然而,寧空卻又在片刻就平靜了下來,也同樣不以為意。
只,喪屍就是喪屍,便是偽裝成一副人畜無害的模樣,掩蓋了身體瀰漫的腐朽惡臭外,可那種對於血肉的貪婪目光,卻無法掩蓋。
寧空低垂着眼眸,紅唇微動:
「你的氣息,比兩年前美妙多了,我竟然有一絲克制不住。」
顯然,寧空想動手,除了葉傾身上有她需要的東西外,也真的動了要「吃」葉傾的心思,並非侃侃假象而已,到底是喪屍,本性是改不掉的。
只就在此刻,十餘公里外,青銅古棺傳出了動靜,其中沉睡的存在終於完全甦醒,血腥氣息鋪天蓋地,就是寧空忽聞,也不禁露出一抹舒暢!
只下一刻,卻又升起濃濃的忌憚之色。
葉傾心中暗嘆可惜——終究還是讓韓永搶先一步甦醒了。
韓永真身到底是到達了元嬰境,元嬰,神魂更是不凡,並不是以往,碧樹枝椏想要紮根進去,沒那麼簡單了。
思忖至此,葉傾心中頓時一沉——接下來的一段時間,她只能強撐着,等待碧樹枝椏的反饋,若撐不下去,那就糟糕了,或者說徹底玩完兒了。
韓永真身的甦醒,磅礴的元嬰修為在這一刻如脫柵的洪水,洶湧傾瀉,數十公里大小的【戰爭·古城】似都因此而震動了一下,縱然輕微,卻無比恐怖了。
葉傾便因此而險些鎮壓的喘不過氣。
當氣息瀰漫到了極致,雄渾而略帶陰翳的聲音傳來。
「魔道聖果,為吾所用,真乃是時也運也。
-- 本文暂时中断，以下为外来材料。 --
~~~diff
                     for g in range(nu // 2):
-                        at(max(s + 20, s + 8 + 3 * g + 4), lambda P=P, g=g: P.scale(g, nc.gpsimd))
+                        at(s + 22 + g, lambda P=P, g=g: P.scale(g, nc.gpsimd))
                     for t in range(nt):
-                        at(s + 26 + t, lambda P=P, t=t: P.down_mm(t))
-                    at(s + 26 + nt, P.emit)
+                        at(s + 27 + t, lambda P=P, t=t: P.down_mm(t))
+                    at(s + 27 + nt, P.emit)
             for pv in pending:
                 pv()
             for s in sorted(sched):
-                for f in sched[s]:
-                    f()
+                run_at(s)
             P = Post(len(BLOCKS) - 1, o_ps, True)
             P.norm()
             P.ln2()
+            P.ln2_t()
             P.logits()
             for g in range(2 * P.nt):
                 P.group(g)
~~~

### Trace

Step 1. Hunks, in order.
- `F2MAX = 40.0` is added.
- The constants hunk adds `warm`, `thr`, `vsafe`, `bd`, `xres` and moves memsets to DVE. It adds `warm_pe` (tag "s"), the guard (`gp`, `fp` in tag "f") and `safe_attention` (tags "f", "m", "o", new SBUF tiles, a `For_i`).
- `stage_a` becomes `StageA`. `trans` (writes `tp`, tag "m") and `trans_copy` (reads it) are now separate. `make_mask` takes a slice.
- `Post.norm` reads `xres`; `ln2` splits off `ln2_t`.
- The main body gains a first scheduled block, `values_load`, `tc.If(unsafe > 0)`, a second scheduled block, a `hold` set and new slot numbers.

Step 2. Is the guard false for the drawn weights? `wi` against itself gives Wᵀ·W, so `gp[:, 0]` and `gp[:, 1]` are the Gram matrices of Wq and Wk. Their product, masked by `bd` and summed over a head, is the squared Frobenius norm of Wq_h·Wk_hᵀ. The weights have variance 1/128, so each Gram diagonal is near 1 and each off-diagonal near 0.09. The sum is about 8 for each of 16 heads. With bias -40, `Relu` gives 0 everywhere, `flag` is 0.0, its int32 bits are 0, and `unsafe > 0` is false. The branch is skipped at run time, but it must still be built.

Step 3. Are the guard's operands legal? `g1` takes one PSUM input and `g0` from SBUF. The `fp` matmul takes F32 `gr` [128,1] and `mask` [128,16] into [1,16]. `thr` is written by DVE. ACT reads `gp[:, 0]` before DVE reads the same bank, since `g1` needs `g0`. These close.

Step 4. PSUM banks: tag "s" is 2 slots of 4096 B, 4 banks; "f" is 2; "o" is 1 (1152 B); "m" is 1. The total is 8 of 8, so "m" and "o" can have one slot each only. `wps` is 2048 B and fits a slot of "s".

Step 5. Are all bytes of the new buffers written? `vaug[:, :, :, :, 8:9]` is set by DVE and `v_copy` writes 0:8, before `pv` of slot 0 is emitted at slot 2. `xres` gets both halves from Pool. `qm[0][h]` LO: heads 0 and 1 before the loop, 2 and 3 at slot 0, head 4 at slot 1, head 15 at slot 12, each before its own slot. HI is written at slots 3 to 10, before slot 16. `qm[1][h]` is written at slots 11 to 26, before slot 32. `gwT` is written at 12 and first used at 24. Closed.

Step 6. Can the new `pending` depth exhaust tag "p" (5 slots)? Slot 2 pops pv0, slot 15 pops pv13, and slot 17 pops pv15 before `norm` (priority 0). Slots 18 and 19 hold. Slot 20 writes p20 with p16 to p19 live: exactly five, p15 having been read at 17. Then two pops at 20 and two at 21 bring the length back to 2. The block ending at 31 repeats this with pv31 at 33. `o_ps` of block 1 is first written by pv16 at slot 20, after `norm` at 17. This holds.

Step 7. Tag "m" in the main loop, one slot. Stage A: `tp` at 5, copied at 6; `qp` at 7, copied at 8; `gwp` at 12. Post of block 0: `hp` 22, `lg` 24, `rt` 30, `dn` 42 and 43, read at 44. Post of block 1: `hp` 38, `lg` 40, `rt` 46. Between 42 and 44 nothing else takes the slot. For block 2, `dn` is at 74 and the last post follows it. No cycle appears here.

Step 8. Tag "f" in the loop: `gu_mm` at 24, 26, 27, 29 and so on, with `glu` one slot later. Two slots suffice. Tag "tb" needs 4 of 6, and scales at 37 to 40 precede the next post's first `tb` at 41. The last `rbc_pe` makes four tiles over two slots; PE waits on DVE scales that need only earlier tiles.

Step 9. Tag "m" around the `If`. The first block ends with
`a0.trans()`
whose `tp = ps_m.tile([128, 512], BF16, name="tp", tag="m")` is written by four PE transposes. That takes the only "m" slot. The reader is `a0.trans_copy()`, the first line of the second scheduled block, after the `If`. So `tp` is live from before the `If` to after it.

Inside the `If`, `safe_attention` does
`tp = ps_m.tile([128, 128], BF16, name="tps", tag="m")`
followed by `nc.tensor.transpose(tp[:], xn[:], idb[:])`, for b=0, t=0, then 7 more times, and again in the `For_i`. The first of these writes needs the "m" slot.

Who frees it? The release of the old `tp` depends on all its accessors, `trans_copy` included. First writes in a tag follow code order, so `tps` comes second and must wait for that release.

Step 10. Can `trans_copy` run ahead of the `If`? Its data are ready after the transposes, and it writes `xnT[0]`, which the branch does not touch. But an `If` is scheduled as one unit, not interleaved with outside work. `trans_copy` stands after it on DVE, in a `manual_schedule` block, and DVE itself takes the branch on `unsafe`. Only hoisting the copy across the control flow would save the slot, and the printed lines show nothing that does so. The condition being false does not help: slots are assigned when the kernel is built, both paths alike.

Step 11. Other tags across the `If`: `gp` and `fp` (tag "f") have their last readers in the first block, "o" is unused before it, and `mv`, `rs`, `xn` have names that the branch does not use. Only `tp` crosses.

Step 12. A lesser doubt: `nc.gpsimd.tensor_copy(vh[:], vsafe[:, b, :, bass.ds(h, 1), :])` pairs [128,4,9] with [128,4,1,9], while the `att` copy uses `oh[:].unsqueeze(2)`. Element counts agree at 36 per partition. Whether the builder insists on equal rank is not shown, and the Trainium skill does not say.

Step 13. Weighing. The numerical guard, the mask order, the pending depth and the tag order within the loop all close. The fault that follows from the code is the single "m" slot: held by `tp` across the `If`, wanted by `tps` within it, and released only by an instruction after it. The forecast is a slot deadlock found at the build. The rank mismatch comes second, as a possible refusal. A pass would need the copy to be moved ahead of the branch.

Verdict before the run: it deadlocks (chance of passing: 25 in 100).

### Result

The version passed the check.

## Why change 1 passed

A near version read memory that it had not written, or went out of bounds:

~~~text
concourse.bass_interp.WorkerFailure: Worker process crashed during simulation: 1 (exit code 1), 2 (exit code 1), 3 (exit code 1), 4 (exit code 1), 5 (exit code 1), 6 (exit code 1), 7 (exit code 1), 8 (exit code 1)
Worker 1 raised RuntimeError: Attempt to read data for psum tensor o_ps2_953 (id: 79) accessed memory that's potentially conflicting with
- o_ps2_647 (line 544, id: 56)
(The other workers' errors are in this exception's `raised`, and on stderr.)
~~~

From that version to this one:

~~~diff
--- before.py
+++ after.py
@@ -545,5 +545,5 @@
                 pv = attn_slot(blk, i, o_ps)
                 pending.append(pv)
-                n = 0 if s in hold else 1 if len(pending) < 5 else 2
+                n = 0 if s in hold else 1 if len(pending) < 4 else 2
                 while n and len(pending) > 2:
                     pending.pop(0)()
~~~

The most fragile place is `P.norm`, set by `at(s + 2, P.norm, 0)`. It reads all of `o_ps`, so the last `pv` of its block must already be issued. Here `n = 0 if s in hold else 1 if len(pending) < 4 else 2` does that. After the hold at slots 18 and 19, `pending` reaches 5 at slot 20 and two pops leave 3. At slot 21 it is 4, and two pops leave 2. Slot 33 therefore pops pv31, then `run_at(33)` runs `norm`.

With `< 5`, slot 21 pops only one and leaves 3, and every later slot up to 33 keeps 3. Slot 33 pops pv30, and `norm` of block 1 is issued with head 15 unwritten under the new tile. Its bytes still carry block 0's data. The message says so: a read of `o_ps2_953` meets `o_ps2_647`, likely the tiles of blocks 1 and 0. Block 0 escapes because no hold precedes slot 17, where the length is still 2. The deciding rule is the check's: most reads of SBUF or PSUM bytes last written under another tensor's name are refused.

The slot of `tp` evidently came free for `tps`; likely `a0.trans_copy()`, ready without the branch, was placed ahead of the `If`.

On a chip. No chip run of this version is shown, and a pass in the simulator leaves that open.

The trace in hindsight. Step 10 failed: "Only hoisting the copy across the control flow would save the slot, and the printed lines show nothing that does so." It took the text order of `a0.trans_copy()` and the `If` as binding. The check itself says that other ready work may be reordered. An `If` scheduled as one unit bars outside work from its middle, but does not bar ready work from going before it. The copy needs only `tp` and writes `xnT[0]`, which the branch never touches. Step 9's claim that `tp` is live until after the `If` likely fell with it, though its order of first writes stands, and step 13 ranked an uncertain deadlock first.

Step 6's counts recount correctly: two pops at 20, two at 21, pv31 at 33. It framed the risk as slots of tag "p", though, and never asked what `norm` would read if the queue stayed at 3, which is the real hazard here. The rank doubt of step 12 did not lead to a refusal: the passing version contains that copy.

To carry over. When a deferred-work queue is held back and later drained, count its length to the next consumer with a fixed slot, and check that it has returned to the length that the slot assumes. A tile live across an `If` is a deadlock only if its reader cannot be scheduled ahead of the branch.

」
「葉傾小輩,你方才還大肆厥辭,此刻,我倒要看你還能否繼續逞強?」頃刻,一道高挑纖瘦卻長得極其之普通的中年男人衝出了青銅古棺,古棺頃刻便被碾成了飛灰。
其後,這道散發着恐怖氣息的身影裹挾着腳下如湖泊的黃土水流,直接殺來。
韓永直接強勢出手,元嬰境修為釋放,威壓擴散,腳下的次級黃泉水早就瀰漫大半個【戰爭·古城】,雙腳完全浸入次級黃泉水的一剎那,一股耀眼血光自他腳下暴漲,肉眼可見,那似黃土染成的泉水頃刻間染成了血紅。
竟化為了一汪血湖!
這大概是上界黃泉一脈某種神秘秘術了。
這一刻葉傾沒有動,唯有寧空被這陣仗驚地瞬息後退,以急速逃離了這血湖的範圍,而後漆黑一片的雙眸中,閃爍忌憚的微光。
不是葉傾不想退,這一刻,韓永的神識完全籠罩在她身上,那股如同泰山壓下的莫大壓力,便是她要掙脫也要花費不小代價,結果她放棄了。
似心有盤算。
那一雙眸冷冽似冰霜,讓人瞧不出深淺,看不出其所以然。
「還跟老朽佯裝鎮靜?」韓永冷笑道。